Bay-breasted Warbler

Setophaga castanea

Early Spring Date: April 28
Late Spring Date: May 27
Best Dates to See in Spring: May 8-20

Spring: Bay-breasted Warblers are one of the most sought-after species at Monticello Park. They most commonly pass through during the second and third weeks in May. They are usually uncommon. In 2012, the only sightings during the spring (two birds) were on May 12. But in the spring of 2020, they were very common; from May 16 to 23, double-digit sightings were recorded each day.

Fall: On average, only a few Bay-breasted Warblers have been recorded each year at Monticello during fall migration. However, a greater number of fall sightings occurred in 2020 after the high numbers recorded at the park during the spring.
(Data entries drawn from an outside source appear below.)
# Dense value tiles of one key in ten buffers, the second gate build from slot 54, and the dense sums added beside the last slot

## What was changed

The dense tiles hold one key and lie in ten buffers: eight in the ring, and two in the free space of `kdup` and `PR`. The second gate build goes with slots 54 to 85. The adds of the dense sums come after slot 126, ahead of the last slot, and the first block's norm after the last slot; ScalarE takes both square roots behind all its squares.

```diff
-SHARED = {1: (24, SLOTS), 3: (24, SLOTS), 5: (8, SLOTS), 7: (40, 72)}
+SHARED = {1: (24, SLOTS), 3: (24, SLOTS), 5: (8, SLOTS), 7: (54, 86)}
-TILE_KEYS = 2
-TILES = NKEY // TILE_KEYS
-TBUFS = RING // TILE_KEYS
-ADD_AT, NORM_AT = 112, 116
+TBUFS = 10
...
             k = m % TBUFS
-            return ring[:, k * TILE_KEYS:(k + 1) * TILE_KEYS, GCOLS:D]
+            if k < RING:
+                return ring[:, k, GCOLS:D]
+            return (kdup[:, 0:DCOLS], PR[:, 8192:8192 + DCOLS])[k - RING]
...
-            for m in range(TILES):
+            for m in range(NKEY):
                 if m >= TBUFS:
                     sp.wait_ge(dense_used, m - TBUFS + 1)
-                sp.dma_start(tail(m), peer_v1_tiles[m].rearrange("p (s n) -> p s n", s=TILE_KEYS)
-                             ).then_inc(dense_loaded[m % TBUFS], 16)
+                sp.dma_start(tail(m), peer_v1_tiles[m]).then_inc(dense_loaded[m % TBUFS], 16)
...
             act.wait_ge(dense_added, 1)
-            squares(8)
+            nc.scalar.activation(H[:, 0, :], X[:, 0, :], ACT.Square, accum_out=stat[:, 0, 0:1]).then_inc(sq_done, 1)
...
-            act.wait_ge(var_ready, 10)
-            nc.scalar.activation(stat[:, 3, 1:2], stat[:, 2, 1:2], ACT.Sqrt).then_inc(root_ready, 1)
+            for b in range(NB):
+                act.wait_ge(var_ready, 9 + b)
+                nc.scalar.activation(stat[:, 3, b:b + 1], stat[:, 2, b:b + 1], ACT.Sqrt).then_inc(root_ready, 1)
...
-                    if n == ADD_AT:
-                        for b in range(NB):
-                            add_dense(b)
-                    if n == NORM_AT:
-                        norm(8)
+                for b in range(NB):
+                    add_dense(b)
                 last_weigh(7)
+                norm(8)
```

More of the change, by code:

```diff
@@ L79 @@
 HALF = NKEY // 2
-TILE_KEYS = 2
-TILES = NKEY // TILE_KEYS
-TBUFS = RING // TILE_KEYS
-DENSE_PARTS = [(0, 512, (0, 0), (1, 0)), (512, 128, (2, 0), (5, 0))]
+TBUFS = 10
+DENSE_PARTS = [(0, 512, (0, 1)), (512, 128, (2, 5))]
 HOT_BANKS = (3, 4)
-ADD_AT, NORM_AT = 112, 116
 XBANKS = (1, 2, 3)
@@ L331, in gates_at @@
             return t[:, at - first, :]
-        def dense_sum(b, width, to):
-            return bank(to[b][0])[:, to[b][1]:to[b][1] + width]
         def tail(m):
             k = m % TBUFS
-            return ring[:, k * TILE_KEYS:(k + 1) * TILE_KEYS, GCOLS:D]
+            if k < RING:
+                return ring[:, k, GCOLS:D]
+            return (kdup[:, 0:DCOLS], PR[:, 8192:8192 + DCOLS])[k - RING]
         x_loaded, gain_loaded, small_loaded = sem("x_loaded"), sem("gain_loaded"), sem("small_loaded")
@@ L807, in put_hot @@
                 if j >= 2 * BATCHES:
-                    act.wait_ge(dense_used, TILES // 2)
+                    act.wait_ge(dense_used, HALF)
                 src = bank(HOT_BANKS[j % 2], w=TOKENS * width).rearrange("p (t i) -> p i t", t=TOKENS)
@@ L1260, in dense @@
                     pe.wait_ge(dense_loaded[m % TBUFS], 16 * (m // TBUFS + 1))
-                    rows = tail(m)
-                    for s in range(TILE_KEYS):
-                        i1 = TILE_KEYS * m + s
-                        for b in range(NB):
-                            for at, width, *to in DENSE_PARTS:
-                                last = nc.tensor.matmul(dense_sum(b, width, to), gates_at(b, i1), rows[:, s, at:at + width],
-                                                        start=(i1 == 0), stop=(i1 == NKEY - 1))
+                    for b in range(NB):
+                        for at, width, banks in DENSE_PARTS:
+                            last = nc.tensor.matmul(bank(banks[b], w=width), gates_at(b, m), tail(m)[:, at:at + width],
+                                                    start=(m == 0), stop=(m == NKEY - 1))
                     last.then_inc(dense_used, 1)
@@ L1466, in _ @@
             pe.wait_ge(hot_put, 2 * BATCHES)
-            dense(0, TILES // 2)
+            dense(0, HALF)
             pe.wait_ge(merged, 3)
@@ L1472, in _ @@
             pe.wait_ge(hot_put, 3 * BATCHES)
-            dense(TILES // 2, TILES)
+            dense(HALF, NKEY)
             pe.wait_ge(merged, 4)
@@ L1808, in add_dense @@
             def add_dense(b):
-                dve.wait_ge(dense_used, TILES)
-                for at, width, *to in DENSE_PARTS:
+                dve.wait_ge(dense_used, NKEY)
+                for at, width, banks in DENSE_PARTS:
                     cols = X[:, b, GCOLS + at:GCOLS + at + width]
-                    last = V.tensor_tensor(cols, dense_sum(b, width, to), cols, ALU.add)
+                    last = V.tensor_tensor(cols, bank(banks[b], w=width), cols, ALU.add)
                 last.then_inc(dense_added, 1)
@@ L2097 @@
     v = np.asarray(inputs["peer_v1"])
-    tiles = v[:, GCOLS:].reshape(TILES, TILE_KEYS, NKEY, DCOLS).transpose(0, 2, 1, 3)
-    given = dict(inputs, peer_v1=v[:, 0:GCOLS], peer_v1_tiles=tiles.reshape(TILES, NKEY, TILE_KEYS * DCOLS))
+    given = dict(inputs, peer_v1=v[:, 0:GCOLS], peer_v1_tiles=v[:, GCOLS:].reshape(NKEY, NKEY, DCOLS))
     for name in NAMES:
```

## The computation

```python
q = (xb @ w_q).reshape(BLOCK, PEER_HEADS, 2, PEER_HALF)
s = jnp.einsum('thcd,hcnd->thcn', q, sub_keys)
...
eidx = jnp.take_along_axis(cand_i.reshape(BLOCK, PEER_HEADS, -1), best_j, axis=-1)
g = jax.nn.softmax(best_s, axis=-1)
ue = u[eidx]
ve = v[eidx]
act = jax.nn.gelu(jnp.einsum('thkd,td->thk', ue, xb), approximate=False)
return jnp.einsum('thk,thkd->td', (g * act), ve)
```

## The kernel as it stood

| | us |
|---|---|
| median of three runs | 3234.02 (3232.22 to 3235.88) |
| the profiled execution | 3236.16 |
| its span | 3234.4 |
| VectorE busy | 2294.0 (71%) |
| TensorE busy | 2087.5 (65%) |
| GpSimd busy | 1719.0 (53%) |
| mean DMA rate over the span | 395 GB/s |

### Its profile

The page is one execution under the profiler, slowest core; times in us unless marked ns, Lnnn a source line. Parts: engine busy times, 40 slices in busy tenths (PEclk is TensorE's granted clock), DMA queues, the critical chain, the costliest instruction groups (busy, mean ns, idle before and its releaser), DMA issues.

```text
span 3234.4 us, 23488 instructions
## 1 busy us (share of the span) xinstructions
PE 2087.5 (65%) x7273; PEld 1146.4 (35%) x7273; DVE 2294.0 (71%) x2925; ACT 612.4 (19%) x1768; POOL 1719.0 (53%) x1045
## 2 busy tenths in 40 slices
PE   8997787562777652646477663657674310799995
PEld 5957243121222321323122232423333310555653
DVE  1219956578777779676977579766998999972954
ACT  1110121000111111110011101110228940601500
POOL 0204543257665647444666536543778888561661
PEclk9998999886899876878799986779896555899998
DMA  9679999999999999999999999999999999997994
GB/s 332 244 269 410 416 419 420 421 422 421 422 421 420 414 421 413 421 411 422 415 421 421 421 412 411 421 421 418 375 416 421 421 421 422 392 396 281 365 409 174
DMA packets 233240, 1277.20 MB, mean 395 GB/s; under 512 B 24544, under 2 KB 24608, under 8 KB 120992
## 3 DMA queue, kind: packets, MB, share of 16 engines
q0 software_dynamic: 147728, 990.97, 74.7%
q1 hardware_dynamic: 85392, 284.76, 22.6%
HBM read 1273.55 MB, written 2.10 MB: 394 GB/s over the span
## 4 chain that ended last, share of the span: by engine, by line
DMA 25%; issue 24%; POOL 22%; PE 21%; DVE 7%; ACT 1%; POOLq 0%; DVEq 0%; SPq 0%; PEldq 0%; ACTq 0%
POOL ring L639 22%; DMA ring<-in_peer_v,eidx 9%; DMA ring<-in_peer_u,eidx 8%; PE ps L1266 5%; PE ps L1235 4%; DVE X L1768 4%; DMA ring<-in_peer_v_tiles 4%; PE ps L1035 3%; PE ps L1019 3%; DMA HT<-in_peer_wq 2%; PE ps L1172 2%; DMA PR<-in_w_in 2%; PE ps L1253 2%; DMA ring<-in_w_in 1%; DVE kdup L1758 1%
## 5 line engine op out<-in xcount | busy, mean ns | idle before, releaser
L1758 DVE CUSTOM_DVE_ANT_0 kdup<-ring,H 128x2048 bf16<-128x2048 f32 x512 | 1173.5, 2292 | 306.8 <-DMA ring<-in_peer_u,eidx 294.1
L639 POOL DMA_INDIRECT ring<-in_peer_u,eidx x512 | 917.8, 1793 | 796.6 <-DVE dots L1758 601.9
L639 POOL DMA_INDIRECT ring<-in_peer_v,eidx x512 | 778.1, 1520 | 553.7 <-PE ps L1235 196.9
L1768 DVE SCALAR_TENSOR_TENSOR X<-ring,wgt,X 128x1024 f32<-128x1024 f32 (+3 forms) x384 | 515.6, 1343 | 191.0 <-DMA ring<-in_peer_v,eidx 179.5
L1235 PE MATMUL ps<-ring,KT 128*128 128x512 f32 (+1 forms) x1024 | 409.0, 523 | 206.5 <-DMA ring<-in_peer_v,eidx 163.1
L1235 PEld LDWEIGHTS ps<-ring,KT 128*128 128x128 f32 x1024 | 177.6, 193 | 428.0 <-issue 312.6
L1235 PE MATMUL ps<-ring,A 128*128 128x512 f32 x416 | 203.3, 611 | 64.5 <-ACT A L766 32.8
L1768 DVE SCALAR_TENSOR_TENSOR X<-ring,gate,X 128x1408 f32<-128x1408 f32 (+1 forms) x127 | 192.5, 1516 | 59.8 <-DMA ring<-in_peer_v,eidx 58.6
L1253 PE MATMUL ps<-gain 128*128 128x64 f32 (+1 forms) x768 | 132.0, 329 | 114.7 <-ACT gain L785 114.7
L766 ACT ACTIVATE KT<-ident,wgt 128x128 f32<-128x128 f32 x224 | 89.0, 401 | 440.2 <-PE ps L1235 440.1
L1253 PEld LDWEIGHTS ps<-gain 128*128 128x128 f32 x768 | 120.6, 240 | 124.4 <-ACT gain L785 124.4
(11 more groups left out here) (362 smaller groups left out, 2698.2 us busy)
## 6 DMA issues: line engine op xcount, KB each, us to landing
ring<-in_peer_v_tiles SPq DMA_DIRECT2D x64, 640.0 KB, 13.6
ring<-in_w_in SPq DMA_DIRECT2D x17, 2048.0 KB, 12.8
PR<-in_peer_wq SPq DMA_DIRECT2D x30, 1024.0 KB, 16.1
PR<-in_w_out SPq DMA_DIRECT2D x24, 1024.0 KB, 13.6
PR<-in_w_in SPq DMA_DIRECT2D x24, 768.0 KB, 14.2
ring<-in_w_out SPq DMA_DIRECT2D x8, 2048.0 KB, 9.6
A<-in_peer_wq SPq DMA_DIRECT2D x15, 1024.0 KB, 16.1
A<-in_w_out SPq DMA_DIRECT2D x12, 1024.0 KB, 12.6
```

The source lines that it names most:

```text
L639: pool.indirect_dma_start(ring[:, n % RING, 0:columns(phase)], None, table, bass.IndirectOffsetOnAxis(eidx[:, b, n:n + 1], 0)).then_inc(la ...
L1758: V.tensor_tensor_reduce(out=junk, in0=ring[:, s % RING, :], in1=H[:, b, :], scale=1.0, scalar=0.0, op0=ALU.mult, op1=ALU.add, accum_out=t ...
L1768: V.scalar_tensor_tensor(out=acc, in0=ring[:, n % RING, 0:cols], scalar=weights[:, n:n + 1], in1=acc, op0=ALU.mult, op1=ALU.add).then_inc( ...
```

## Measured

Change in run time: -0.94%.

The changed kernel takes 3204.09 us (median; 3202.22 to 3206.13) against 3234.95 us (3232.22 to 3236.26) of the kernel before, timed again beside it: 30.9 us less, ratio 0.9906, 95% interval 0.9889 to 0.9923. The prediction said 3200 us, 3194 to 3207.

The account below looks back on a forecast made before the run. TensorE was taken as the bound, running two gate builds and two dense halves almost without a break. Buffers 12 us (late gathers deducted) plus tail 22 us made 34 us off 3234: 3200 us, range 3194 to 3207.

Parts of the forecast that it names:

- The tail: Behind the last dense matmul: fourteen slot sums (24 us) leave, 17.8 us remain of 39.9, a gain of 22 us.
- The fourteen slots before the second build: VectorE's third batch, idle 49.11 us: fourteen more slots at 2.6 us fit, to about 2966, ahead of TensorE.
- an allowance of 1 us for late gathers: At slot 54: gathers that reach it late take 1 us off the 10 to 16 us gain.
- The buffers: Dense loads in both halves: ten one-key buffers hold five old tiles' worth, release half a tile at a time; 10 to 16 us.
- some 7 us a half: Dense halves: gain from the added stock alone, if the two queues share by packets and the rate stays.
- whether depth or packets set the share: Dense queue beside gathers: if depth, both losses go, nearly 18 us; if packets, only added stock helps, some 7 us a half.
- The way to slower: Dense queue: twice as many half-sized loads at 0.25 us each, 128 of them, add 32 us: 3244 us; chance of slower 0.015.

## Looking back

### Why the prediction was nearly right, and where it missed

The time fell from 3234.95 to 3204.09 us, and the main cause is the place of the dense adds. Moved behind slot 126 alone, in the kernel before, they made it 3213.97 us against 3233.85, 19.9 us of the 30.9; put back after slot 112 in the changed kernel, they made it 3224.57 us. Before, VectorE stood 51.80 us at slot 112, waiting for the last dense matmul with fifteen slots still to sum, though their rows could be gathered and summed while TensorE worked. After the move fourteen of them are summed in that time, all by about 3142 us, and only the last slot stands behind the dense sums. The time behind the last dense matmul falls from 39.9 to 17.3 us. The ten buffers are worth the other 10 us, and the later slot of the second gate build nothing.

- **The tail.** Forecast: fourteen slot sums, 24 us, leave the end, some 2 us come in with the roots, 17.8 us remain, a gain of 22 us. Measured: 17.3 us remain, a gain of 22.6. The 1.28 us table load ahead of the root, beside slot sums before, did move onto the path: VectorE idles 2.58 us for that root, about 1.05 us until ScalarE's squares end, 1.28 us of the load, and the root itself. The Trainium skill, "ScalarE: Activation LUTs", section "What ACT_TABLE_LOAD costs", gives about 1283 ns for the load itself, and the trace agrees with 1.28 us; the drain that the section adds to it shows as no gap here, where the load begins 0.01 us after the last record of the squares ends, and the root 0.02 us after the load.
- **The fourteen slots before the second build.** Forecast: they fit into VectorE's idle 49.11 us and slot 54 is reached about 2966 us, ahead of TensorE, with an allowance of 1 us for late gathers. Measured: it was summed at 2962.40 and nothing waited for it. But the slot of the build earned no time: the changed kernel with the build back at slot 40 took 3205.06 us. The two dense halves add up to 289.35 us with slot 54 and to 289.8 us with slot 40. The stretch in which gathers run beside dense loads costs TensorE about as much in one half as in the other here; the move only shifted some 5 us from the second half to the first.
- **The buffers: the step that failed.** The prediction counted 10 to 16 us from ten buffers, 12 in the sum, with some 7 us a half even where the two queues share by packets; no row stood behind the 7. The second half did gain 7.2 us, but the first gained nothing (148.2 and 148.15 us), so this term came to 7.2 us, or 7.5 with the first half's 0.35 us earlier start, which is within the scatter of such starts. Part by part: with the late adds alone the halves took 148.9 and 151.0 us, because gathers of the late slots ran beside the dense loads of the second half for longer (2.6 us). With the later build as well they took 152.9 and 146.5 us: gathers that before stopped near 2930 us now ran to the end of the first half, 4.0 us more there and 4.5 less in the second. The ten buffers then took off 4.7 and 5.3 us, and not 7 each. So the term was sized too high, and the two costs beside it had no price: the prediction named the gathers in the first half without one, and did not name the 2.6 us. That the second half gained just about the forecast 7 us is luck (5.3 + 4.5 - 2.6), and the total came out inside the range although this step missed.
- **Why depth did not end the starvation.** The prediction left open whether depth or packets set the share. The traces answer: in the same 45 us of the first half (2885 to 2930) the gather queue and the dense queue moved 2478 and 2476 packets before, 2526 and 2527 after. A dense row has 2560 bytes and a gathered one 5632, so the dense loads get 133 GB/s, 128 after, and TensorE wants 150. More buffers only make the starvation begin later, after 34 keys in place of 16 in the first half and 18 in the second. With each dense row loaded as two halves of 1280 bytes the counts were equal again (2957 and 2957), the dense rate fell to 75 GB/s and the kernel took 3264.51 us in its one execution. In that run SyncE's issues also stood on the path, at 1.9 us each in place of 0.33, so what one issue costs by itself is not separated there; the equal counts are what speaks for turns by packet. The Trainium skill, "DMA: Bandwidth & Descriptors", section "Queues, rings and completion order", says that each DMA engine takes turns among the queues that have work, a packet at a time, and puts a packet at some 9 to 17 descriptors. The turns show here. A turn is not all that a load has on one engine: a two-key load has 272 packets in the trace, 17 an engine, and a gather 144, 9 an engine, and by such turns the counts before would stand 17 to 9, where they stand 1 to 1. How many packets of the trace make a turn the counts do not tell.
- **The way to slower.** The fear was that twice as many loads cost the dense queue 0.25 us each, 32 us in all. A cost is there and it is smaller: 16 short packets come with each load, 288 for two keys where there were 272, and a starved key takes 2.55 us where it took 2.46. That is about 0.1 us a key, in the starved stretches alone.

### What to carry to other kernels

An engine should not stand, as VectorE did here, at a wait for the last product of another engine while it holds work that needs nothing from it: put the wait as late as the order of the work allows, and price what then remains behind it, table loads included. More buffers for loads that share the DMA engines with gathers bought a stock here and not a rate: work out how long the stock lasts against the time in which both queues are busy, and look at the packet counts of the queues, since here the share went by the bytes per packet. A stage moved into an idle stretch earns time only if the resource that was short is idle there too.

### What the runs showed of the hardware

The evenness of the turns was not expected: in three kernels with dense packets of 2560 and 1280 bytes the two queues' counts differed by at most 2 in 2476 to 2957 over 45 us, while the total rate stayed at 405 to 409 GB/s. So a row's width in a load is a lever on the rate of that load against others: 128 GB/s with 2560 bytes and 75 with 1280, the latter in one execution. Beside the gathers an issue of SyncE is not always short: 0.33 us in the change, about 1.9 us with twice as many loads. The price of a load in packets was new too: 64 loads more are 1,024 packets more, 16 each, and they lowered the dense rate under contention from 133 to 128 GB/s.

Where to See Them in the Park

Bay-breasted Warblers usually stay high in the canopy. Their song is high-pitched and can be difficult to hear. In 2017, they came down lower where they could be seen more easily; not many cankerworms were around, and songbirds had to seek alternative food sources closer to the ground. Bay-breasted Warblers sometimes go into the creek to bathe and drink.

Physical Description

Bay-breasted Warbler Male
Male - photo by Mike Pollack

Bay-breasted Warbler Male
Male - Photo by Carol Jean Stalun

The male Bay-breasted Warbler is a striking bird. The cap, breast, and flanks are chestnut. The face and cheeks are black, and the side of the neck has a large buffy patch. The male has two white wingbars, and the back has black and gray streaks.

Male Bay-breasted and Chestnut-sided Warblers
Male Bay-breasted and Chestnut-sided - Photo by Carol Jean Stalun

No other warbler who visits Monticello has a rufous cap. If you can see only the underside and the chestnut flanks, which often happens when birds are high in the trees, you might confuse a Bay-breasted with a Chestnut-sided Warbler. There is much more chestnut on the flanks of the Bay-breasted, and the Chestnut-sided does not have chestnut on the throat. The underparts of the Chestnut-sided are white, while the undersides of the Bay-breasted are tan. The back of the Bay-breasted is dark, while the back of the Chestnut-sided has a greenish-yellow tinge. The Bay-breasted is one of the larger warblers and looks a little bigger and bulkier. Bay-breasted Warblers generally are seen higher in the trees than the Chestnut-sided.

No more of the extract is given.